Zone montane, via libera in Commissione alla legge sui contributi agricoli: ora il testo passa all’Aula
06/02/2026
La Commissione Agricoltura e Ambiente del Consiglio regionale del Lazio, presieduta da Giulio Menegali Zelli, ha approvato all’unanimità la proposta di legge regionale n. 193 del 25 febbraio 2025, dedicata ai contributi per favorire l’uso agricolo delle zone montane. Il provvedimento, di cui Flavio Cera è primo firmatario, ha ricevuto il parere favorevole sugli emendamenti già licenziati in Commissione Bilancio, illustrati dall’assessore regionale Giancarlo Righini, e approda ora all’esame dell’Aula consiliare.

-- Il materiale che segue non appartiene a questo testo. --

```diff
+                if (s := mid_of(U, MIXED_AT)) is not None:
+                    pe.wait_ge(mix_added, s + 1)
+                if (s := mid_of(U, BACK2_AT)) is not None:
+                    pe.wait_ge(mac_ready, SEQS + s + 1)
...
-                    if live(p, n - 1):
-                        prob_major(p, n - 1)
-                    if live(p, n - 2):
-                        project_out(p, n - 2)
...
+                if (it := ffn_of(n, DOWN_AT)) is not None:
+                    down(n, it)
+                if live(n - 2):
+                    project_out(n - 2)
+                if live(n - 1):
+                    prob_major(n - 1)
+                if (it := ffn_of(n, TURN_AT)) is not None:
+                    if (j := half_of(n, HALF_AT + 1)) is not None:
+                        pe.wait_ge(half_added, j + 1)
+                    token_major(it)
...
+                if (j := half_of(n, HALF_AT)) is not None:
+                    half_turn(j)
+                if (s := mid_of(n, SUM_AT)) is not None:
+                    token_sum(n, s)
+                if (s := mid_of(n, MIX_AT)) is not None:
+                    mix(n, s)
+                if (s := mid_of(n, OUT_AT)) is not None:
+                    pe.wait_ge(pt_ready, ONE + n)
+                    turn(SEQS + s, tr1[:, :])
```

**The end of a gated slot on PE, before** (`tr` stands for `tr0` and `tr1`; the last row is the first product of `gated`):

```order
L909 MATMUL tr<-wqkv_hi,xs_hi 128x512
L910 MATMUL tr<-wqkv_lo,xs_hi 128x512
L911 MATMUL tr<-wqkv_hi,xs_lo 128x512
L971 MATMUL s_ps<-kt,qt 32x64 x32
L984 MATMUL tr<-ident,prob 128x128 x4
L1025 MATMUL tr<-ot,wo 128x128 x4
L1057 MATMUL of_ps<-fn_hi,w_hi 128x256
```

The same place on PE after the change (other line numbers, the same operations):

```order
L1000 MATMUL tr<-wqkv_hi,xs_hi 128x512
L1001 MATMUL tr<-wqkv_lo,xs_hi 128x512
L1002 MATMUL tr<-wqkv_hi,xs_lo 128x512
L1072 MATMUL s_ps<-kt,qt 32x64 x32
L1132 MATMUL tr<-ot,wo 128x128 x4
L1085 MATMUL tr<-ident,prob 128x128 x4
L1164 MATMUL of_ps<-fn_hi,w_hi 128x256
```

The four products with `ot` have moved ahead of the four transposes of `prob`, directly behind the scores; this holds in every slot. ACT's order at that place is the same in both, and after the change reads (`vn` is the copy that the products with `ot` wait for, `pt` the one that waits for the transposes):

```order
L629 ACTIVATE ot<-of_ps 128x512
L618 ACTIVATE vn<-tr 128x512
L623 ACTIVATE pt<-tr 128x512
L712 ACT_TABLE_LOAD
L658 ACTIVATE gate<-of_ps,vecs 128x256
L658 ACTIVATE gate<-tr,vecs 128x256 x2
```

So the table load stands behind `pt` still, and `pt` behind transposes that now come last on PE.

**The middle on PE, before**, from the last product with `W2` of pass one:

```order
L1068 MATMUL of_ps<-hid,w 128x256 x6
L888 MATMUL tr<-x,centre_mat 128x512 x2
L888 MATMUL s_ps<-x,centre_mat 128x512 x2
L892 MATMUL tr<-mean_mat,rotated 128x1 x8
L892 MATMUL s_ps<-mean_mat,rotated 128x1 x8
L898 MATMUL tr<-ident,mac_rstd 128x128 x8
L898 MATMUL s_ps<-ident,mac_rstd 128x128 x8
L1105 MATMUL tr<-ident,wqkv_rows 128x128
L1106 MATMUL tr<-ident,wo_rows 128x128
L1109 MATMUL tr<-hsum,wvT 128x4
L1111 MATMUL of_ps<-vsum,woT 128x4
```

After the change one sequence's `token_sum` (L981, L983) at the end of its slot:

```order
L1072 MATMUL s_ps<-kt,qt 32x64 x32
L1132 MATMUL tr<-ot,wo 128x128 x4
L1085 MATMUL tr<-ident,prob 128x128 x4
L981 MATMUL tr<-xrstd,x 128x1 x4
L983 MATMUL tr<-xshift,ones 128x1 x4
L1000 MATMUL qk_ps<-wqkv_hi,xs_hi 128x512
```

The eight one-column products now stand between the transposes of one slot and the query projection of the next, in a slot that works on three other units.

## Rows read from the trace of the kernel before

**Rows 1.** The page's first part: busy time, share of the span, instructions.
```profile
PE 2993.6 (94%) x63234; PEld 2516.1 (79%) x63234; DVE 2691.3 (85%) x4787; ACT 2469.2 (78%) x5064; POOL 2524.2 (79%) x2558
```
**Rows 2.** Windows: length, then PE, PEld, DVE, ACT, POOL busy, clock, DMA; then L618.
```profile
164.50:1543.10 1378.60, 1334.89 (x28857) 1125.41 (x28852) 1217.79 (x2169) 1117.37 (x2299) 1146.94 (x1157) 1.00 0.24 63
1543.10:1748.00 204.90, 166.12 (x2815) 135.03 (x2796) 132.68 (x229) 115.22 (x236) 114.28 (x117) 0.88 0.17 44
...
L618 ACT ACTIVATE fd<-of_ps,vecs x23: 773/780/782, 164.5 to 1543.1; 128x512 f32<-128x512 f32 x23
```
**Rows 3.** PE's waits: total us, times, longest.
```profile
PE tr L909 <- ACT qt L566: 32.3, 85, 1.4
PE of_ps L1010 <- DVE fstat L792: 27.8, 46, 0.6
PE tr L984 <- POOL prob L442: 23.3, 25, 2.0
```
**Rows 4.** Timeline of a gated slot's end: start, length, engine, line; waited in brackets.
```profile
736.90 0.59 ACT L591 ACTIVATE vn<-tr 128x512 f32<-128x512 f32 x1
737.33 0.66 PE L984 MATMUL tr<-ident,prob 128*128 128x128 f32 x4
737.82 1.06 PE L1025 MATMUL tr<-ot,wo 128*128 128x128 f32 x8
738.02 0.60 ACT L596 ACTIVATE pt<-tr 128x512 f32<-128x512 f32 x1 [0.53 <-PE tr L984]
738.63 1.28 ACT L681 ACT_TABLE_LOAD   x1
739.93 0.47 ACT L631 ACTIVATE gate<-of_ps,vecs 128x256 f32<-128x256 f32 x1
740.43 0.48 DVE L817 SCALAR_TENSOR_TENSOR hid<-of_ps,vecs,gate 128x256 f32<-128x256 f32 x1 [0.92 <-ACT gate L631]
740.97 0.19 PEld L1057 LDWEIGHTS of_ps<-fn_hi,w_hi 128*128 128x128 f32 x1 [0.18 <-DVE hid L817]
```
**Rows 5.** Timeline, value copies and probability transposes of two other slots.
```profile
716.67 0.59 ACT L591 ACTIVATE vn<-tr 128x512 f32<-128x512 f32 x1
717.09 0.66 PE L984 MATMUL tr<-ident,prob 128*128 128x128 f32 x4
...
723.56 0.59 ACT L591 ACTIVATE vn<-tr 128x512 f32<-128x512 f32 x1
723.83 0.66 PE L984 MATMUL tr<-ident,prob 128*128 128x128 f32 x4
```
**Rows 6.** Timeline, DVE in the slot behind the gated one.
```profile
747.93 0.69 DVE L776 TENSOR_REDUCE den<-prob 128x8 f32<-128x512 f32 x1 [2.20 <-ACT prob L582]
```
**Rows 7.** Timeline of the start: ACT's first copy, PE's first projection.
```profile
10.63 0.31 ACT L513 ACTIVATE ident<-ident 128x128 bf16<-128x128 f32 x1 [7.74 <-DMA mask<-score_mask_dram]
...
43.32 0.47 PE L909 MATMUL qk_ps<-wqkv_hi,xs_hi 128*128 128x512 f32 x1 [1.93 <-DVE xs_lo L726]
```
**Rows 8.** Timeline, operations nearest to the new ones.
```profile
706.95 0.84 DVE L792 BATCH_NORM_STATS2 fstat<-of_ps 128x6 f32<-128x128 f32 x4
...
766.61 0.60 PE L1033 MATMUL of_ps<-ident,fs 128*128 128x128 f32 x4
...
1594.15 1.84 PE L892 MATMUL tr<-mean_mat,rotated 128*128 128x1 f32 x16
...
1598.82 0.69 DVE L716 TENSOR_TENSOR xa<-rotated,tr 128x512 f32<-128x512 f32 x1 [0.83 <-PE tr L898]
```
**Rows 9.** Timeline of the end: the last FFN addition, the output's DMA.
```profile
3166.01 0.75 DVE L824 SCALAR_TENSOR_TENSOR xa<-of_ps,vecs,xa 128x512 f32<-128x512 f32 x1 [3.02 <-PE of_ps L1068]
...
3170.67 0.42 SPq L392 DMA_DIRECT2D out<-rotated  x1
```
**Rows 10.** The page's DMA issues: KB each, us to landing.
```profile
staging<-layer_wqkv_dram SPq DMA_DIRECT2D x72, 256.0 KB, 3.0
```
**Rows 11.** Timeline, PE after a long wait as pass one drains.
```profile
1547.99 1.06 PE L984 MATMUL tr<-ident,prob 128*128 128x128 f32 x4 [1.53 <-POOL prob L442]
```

L’obiettivo dichiarato è contrastare l’abbandono progressivo delle aree montane del Lazio, riconosciute come presidio strategico per la tutela del suolo, la salvaguardia della biodiversità e la valorizzazione delle risorse naturali. Nonostante il ricorso a strumenti comunitari, come l’indennità compensativa, il quadro territoriale continua a mostrare segnali di degrado e perdita di presidio agricolo: da qui la scelta di un intervento mirato e strutturato.

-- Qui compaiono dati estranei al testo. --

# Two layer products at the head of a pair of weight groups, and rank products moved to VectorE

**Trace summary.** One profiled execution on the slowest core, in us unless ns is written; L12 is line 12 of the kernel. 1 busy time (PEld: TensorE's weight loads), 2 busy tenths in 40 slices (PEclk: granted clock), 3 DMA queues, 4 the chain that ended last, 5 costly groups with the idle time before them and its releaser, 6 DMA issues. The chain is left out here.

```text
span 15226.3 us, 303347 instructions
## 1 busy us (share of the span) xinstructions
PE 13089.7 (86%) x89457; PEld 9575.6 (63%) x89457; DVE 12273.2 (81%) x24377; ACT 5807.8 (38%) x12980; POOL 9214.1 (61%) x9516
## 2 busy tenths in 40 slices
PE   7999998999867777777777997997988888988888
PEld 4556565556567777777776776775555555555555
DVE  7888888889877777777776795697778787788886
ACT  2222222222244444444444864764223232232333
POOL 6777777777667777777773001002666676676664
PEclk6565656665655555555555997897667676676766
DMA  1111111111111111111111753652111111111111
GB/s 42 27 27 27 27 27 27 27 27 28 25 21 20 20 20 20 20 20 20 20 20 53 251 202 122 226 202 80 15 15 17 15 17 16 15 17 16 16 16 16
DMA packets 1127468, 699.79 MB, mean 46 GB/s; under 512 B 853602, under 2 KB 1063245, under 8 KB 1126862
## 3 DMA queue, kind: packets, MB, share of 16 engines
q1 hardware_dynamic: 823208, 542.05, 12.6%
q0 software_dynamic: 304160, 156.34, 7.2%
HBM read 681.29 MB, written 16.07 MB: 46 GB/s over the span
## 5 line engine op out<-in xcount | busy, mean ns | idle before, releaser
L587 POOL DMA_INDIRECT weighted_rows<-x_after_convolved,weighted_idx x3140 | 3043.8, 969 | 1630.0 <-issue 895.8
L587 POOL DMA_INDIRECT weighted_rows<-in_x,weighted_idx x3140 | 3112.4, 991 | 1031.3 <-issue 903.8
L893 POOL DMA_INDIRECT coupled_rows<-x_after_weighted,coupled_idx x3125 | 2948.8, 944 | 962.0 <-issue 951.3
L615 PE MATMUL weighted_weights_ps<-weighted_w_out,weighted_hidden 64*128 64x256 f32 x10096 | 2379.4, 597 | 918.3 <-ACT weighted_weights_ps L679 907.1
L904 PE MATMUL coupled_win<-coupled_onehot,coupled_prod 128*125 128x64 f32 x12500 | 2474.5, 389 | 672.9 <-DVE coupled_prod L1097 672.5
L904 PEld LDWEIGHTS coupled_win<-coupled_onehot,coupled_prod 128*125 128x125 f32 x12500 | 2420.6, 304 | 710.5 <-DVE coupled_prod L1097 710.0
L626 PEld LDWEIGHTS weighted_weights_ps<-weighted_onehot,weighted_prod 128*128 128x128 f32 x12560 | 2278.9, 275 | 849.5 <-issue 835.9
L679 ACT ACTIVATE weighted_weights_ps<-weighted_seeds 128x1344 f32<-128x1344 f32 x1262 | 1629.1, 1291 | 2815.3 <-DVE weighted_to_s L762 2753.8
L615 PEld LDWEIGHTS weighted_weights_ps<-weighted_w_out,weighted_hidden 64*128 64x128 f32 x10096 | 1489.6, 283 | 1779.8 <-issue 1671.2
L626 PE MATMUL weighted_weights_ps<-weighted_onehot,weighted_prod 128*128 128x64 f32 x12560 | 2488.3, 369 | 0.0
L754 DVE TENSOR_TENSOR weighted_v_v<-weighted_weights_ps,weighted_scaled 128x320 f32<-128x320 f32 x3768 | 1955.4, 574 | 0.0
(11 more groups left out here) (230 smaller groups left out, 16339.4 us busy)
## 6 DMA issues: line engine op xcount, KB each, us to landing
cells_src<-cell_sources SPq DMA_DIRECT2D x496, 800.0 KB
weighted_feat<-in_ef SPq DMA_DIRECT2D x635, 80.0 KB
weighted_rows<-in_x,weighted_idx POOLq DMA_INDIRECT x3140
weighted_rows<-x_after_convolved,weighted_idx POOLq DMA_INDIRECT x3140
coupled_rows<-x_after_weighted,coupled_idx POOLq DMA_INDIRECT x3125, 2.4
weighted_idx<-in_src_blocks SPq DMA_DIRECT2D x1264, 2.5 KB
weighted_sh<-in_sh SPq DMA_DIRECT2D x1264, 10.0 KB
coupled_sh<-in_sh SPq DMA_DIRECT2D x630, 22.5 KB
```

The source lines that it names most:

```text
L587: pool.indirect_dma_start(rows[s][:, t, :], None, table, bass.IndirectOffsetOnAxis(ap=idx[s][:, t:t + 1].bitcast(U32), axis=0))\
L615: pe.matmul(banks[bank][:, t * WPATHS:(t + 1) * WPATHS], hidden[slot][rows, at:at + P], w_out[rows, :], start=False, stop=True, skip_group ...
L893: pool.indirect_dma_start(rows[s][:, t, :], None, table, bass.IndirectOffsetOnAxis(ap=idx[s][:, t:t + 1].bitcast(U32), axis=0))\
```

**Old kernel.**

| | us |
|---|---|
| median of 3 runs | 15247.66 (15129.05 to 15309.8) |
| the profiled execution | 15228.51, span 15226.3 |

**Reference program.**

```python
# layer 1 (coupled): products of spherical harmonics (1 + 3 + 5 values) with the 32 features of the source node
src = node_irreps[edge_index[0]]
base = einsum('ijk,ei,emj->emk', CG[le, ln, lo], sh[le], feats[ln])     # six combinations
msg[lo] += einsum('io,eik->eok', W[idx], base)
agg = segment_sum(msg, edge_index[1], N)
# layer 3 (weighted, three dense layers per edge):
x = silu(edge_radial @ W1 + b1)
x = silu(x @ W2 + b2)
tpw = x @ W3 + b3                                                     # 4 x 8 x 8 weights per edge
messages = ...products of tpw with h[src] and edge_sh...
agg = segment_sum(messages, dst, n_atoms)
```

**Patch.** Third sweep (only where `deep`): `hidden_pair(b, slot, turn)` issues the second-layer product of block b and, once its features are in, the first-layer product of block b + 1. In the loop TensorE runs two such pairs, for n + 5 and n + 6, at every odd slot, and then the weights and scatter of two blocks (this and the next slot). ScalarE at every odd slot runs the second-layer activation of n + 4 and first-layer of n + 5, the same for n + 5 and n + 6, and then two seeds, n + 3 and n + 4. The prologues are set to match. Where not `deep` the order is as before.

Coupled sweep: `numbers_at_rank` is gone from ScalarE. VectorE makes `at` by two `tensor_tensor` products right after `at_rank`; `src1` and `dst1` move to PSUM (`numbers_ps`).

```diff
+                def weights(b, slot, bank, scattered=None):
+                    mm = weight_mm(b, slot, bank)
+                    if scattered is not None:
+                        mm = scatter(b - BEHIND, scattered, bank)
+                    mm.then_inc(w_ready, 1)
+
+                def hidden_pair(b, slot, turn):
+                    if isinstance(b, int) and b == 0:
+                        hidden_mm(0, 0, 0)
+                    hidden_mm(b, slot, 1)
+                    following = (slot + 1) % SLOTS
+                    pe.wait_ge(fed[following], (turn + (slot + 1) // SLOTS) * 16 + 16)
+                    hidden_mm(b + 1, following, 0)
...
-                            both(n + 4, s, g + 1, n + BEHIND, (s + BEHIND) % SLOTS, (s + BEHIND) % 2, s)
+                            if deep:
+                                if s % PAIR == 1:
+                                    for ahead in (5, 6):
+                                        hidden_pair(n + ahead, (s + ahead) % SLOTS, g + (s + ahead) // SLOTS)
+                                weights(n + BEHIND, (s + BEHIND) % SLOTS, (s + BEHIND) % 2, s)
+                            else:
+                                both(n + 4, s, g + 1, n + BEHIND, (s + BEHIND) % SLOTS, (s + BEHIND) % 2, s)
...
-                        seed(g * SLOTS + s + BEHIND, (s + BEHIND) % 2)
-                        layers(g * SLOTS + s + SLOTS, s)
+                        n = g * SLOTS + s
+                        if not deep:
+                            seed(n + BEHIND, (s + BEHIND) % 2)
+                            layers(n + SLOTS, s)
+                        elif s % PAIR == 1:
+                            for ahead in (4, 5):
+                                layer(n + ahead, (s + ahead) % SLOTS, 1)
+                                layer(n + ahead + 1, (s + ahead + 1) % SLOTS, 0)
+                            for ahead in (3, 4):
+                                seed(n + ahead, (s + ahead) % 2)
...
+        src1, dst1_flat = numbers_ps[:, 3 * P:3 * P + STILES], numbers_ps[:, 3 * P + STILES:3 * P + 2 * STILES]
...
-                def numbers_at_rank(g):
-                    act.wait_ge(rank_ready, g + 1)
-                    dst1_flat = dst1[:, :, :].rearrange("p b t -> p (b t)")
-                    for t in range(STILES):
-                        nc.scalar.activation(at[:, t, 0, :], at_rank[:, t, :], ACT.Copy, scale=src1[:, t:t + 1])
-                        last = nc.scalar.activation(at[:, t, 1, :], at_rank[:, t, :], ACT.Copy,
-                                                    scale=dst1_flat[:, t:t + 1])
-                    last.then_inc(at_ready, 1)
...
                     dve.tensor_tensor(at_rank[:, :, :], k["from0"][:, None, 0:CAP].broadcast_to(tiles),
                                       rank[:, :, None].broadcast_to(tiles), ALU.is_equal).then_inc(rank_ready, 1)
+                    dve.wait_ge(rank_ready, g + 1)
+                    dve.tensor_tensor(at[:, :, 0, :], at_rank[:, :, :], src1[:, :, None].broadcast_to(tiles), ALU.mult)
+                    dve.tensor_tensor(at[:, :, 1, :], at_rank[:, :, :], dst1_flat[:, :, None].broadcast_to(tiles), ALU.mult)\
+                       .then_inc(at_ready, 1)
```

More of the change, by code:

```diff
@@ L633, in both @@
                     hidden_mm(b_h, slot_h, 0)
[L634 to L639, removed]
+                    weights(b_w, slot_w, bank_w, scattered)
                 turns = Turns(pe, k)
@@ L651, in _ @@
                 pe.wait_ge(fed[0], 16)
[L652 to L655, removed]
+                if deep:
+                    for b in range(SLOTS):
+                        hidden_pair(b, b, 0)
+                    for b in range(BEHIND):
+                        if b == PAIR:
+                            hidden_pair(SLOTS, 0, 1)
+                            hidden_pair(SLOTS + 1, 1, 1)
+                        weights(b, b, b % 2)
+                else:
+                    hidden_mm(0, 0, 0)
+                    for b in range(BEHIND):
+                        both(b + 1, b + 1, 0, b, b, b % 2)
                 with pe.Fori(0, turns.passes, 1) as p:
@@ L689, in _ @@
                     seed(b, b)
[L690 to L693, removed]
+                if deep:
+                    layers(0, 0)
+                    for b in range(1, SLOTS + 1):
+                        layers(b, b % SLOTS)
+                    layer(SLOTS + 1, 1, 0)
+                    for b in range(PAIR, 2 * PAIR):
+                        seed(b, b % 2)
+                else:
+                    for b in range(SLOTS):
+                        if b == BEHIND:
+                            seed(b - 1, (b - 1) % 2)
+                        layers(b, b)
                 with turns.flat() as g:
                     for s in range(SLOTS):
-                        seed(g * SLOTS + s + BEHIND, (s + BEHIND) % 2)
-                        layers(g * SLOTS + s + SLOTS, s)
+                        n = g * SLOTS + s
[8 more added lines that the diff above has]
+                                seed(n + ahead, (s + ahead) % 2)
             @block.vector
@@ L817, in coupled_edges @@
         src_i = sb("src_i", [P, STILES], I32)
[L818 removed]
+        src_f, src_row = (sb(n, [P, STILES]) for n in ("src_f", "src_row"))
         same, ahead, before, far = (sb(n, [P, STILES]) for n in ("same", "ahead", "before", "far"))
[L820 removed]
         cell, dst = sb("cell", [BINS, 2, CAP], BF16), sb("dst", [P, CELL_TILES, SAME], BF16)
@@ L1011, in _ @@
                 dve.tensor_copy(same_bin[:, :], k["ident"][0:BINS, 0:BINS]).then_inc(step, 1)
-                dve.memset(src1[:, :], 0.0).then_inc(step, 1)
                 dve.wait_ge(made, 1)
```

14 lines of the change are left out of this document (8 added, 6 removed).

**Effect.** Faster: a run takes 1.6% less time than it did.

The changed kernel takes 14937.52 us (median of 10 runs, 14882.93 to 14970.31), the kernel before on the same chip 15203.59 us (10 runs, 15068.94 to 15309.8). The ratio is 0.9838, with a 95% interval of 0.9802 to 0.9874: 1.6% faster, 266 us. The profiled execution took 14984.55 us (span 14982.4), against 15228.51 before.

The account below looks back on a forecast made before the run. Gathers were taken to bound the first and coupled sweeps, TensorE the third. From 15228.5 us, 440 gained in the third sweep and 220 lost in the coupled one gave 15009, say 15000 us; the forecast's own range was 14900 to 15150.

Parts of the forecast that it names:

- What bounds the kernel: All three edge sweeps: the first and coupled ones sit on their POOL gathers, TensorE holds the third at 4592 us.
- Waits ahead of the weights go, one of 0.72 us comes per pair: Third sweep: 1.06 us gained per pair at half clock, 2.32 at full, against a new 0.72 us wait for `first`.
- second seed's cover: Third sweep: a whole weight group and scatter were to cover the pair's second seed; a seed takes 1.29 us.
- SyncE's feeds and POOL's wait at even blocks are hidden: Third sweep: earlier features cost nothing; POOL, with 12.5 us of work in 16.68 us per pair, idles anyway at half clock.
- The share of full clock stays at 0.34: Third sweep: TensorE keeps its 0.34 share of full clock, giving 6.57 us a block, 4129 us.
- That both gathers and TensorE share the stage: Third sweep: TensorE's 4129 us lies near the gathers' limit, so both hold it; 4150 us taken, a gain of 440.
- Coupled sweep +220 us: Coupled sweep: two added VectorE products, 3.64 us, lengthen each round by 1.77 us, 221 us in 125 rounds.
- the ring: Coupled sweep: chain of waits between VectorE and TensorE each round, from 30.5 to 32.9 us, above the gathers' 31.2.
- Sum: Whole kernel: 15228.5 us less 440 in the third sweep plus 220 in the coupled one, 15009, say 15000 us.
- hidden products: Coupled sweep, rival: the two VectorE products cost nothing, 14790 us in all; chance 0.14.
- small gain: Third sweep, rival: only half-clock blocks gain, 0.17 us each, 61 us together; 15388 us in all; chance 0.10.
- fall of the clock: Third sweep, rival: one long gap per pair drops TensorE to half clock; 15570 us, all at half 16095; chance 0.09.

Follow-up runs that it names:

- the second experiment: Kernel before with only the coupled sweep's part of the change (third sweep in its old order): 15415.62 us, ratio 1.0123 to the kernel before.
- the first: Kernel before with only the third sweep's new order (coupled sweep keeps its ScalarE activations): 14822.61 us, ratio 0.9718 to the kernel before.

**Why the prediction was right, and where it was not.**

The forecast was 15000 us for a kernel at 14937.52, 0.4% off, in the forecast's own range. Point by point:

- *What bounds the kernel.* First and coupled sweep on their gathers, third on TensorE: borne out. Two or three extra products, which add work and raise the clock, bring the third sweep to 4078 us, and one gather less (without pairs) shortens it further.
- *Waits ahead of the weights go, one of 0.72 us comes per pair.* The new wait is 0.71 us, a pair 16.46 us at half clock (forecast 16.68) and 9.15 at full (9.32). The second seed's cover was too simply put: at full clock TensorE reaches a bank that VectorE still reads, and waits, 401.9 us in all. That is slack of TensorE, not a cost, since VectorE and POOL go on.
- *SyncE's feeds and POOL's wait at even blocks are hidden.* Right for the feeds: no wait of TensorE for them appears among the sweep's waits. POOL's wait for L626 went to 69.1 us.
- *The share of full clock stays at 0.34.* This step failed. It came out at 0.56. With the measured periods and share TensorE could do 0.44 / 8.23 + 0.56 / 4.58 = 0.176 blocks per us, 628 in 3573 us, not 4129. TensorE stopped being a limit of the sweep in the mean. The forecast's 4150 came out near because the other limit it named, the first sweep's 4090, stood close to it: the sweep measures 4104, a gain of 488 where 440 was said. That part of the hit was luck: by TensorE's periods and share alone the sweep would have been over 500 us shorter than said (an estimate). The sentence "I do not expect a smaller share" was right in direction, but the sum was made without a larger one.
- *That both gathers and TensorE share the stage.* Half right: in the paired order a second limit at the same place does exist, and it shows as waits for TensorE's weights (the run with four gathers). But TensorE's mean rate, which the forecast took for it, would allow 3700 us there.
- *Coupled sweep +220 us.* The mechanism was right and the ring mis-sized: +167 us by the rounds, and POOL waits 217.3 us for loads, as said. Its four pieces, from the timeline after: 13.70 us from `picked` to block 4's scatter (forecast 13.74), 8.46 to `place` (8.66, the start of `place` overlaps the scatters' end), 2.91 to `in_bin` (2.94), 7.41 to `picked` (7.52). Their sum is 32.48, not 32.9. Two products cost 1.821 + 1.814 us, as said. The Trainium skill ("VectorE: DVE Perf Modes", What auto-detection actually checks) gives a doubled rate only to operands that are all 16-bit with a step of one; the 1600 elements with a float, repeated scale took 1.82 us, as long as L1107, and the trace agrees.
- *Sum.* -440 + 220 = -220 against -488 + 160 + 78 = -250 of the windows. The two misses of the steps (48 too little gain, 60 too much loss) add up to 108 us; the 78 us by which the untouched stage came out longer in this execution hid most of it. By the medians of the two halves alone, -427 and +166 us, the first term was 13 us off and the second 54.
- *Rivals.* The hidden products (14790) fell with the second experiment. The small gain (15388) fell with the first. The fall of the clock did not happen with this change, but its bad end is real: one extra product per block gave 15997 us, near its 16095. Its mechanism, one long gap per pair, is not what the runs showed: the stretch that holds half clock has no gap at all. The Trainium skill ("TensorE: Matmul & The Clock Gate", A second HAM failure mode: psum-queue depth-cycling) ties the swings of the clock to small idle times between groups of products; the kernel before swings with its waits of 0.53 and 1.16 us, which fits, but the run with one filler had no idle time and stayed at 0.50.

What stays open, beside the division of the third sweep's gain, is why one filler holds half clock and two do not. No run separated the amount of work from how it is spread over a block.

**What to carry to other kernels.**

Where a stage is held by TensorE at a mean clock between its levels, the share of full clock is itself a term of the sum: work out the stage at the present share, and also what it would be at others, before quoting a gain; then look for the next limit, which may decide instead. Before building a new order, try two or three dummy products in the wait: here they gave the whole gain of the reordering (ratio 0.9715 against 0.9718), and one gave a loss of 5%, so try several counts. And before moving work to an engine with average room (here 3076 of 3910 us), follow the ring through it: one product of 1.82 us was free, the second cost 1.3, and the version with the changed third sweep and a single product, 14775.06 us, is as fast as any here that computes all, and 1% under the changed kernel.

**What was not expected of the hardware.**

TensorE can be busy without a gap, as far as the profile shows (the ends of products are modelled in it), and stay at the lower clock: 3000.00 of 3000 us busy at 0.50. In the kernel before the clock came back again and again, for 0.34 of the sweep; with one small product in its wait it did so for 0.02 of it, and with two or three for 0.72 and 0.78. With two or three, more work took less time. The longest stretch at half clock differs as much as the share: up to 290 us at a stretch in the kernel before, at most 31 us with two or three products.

Finalità e struttura del provvedimento
La proposta di legge si compone di otto articoli. Il primo definisce oggetto e finalità: favorire l’uso agricolo delle zone montane per prevenirne l’abbandono, ridurre il rischio di dissesti legati all’incuria dei terreni e sostenere lo sviluppo economico locale, anche attraverso i prodotti tipici.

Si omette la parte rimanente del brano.